* [TASK]: For each line below with the word "share", write out a copy.

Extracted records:
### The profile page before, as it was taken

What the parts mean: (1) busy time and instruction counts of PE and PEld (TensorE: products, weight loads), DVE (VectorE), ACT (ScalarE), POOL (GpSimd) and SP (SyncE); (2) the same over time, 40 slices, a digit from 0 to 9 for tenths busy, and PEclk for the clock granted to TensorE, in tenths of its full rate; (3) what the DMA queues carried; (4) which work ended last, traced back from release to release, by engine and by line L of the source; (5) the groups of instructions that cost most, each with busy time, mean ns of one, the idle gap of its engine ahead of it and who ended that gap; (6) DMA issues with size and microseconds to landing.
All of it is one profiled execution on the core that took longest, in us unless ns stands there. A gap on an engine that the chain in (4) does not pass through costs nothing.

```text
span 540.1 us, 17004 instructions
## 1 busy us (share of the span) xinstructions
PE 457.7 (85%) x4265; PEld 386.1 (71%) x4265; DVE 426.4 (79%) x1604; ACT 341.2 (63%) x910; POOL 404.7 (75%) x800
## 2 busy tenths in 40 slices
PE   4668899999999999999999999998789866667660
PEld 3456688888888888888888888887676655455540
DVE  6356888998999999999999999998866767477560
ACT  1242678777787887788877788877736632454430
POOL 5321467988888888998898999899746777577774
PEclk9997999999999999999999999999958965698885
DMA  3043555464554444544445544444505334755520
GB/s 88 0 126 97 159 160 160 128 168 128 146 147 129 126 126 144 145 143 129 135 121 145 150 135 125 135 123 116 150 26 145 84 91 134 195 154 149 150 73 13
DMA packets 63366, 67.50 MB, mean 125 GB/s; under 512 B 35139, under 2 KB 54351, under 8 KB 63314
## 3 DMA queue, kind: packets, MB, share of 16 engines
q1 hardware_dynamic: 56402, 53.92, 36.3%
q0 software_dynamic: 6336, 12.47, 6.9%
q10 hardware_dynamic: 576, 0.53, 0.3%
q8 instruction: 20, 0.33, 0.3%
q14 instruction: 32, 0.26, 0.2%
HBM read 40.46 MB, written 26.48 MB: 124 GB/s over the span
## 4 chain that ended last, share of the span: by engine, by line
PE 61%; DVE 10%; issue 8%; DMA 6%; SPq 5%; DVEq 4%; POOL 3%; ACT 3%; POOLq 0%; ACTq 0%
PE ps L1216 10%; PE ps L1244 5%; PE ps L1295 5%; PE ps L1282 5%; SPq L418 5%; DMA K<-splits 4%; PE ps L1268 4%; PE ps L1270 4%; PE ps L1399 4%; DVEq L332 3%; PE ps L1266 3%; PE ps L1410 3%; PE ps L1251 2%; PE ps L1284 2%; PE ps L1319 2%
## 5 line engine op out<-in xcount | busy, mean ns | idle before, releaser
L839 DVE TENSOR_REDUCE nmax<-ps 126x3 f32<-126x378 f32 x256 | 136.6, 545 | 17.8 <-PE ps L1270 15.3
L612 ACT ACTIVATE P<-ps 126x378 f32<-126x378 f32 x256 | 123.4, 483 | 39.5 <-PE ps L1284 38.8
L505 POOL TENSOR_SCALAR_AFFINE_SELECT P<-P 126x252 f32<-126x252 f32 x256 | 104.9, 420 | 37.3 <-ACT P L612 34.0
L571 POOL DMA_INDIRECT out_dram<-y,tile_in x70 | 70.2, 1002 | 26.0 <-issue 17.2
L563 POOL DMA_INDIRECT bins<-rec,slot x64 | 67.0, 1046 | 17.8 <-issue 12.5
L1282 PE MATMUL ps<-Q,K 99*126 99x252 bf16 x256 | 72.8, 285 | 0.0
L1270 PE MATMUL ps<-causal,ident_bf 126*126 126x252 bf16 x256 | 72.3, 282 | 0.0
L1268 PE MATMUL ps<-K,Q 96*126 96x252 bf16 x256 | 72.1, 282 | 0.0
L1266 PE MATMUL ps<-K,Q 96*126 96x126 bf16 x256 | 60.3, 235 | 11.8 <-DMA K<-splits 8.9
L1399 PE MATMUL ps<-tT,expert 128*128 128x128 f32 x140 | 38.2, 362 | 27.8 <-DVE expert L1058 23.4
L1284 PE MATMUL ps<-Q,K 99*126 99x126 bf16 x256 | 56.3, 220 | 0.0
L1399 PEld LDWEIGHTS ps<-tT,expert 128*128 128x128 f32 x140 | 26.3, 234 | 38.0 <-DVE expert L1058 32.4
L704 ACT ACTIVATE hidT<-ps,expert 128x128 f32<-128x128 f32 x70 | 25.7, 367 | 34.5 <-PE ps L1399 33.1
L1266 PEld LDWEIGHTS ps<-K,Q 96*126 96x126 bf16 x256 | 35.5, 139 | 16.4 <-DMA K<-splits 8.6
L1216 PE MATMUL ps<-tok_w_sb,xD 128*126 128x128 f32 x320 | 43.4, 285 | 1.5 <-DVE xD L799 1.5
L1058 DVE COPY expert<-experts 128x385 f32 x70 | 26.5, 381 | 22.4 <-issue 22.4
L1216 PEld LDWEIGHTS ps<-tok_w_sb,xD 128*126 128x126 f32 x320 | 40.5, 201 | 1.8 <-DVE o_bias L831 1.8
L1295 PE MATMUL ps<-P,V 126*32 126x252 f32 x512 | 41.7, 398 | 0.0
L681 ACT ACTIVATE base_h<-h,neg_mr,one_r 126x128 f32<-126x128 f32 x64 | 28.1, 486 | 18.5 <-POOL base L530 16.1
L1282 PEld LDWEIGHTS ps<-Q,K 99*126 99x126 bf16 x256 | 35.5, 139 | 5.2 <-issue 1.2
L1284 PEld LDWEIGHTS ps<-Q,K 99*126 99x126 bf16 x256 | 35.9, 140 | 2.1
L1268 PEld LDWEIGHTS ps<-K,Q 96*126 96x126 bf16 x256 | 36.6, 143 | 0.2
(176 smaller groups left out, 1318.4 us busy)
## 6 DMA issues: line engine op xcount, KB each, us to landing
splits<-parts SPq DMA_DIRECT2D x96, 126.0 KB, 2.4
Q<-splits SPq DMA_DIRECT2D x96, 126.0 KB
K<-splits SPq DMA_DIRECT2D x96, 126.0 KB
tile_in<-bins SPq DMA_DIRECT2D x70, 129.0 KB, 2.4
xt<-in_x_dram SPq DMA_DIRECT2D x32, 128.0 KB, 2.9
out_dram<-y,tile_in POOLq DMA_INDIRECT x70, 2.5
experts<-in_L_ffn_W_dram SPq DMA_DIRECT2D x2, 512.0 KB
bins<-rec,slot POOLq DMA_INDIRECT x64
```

* [REPLY]:
## 1 busy us (share of the span) xinstructions
## 3 DMA queue, kind: packets, MB, share of 16 engines
## 4 chain that ended last, share of the span: by engine, by line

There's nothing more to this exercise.